When running in a project, the command outputs the project's setpoint, otherwise the output scrapy the default setting.

Example:

$ scrapy Settings--get bot_namescrapybot$ scrapy settings--get download_delay0
Runspider
    • Grammar:scrapy runspider <spider_file.py>
    • Item Required: no

Run a spider that is written in a Python file without creating a project.

Example:

$ scrapy runspider myspider.py[... spider starts crawling ...]
Version
    • Grammar:scrapy version [-v]
    • Item Required: no

Output scrapy version.

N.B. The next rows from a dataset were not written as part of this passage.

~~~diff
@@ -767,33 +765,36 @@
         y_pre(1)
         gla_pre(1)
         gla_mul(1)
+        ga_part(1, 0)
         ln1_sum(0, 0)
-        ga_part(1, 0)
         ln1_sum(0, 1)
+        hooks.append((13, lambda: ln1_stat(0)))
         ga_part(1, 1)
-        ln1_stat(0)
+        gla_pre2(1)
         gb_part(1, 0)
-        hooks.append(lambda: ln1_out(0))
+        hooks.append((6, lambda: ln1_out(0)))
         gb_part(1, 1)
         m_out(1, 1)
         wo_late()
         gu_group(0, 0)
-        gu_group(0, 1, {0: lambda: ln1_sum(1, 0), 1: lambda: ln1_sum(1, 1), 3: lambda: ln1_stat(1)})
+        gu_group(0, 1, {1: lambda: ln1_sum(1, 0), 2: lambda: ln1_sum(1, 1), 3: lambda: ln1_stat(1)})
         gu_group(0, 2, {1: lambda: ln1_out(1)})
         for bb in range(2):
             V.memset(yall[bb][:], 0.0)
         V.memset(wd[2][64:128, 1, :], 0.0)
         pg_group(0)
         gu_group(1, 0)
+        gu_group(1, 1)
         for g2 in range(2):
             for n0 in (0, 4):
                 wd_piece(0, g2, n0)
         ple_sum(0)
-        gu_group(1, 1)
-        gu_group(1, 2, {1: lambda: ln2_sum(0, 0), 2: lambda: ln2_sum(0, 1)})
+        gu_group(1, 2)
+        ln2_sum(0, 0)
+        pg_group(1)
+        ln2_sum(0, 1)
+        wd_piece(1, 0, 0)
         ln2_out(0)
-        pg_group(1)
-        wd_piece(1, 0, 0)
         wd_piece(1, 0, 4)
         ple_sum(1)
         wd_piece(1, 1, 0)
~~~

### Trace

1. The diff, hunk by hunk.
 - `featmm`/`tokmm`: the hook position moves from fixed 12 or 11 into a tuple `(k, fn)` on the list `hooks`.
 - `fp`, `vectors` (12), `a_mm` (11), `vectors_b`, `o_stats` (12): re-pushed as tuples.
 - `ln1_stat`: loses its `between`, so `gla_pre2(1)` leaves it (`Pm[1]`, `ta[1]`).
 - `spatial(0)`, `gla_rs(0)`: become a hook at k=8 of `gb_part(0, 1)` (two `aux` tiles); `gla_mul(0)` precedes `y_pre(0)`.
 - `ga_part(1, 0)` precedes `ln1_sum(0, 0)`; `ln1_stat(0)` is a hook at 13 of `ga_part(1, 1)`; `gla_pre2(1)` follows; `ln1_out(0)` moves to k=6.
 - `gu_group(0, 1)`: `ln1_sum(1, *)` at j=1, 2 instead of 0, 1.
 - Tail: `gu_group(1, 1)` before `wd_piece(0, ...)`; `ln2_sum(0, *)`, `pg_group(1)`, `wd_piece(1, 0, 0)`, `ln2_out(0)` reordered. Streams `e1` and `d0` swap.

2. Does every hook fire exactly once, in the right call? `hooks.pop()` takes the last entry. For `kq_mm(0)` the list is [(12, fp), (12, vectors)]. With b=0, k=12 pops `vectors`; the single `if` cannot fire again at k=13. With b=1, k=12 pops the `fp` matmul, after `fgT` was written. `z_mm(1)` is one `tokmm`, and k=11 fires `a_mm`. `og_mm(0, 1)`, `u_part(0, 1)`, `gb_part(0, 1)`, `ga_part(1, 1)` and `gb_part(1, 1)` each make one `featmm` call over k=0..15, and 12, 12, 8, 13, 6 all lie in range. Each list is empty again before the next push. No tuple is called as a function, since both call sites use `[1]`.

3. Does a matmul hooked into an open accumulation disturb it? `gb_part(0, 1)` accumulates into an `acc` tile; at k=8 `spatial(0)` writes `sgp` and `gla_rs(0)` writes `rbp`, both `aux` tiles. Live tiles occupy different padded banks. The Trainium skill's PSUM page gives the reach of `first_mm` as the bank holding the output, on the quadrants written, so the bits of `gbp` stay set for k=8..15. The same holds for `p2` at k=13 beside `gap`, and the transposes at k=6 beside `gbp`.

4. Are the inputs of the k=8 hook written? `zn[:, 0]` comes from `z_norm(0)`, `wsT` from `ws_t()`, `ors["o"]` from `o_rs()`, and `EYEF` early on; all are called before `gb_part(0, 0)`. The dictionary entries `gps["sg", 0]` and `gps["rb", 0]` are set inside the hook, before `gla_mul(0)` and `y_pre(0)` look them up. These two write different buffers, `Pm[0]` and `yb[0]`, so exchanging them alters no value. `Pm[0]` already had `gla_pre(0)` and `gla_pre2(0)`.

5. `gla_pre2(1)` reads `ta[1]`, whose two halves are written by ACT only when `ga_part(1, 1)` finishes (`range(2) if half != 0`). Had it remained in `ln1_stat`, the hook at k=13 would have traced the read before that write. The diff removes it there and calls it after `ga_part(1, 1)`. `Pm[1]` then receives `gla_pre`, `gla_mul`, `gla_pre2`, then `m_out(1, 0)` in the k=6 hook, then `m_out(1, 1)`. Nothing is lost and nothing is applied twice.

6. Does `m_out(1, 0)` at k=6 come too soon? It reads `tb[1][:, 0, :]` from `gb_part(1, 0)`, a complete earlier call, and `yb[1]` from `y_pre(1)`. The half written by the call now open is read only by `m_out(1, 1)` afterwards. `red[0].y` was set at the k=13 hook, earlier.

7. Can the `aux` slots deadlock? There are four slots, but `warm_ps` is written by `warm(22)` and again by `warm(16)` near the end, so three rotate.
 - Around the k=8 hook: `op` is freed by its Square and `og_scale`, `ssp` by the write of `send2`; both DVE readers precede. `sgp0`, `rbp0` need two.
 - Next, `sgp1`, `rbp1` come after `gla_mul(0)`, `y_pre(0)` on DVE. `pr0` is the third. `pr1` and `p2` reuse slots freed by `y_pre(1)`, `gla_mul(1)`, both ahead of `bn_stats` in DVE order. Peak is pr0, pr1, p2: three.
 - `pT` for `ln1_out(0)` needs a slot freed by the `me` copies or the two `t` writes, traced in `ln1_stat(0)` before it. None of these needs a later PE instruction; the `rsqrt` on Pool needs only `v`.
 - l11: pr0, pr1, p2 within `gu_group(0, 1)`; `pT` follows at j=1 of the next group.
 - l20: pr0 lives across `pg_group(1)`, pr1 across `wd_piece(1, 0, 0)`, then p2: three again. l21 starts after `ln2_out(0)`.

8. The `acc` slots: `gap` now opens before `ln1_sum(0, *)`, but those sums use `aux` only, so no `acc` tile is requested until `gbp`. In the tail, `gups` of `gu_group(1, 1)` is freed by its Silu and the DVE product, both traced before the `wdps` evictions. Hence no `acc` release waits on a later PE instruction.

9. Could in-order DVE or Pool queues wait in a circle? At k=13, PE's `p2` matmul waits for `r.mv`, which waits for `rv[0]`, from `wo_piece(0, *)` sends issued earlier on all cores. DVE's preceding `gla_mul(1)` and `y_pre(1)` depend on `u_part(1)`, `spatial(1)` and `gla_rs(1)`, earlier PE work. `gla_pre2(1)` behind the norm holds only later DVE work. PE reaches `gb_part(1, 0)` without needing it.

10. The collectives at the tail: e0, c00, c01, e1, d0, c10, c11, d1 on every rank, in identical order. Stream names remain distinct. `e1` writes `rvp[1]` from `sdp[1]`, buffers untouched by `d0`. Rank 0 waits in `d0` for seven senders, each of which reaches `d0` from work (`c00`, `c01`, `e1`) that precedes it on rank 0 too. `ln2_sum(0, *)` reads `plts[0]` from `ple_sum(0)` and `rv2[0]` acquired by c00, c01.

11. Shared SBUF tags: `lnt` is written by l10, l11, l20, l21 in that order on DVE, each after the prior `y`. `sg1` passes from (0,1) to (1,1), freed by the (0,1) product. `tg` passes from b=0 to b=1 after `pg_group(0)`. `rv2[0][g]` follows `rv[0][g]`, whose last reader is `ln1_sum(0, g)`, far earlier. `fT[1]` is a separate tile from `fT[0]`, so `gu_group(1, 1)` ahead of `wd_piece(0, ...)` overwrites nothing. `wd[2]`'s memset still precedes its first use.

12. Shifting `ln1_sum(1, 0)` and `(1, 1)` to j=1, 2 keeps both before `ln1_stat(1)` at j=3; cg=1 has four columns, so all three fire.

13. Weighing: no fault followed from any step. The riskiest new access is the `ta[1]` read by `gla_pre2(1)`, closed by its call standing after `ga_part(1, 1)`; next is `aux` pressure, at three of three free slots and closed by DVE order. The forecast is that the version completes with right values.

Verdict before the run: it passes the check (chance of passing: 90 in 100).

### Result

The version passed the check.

In conjunction with -v the runtime, the command outputs Python, twisted, and platform information to facilitate bug submissions.

Deploy

0.11 new features.

    • Grammar:scrapy deploy [ <target:project> | -l <target> | -L ]
    • Project required: Yes

Deploy the project to the Scrapyd service. View the deployment of your project.

Bench

0.17 new features.

    • Grammar:scrapy bench
    • Item Required: no

Run the benchmark test. Benchmarking.

Custom Project Commands

You can also COMMANDS_MODULE add your own project commands by adding them. You can learn how to implement your commands in Scrapy/commands scrapy commands as an example.

Commands_module

Default: ‘‘ (empty string)

The module used to find the Add Custom scrapy command.

Example:

' Mybot.commands '

Python--scrapy command line tools

Related Article

Contact Us

The content source of this page is from Internet, which doesn't represent Alibaba Cloud's opinion; products and services mentioned on that page don't have any relationship with Alibaba Cloud. If the content of the page makes you feel confusing, please write us an email, we will handle the problem within 5 days after receiving your email.

If you find any instances of plagiarism from the community, please send an email to: info-contact@alibabacloud.com and provide relevant evidence. A staff member will contact you within 5 working days.

A Free Trial That Lets You Build Big!

Start building with 50+ products and up to 12 months usage for Elastic Compute Service

  • Sales Support

    1 on 1 presale consultation

  • After-Sales Support

    24/7 Technical Support 6 Free Tickets per Quarter Faster Response

  • Alibaba Cloud offers highly flexible support services tailored to meet your exact needs.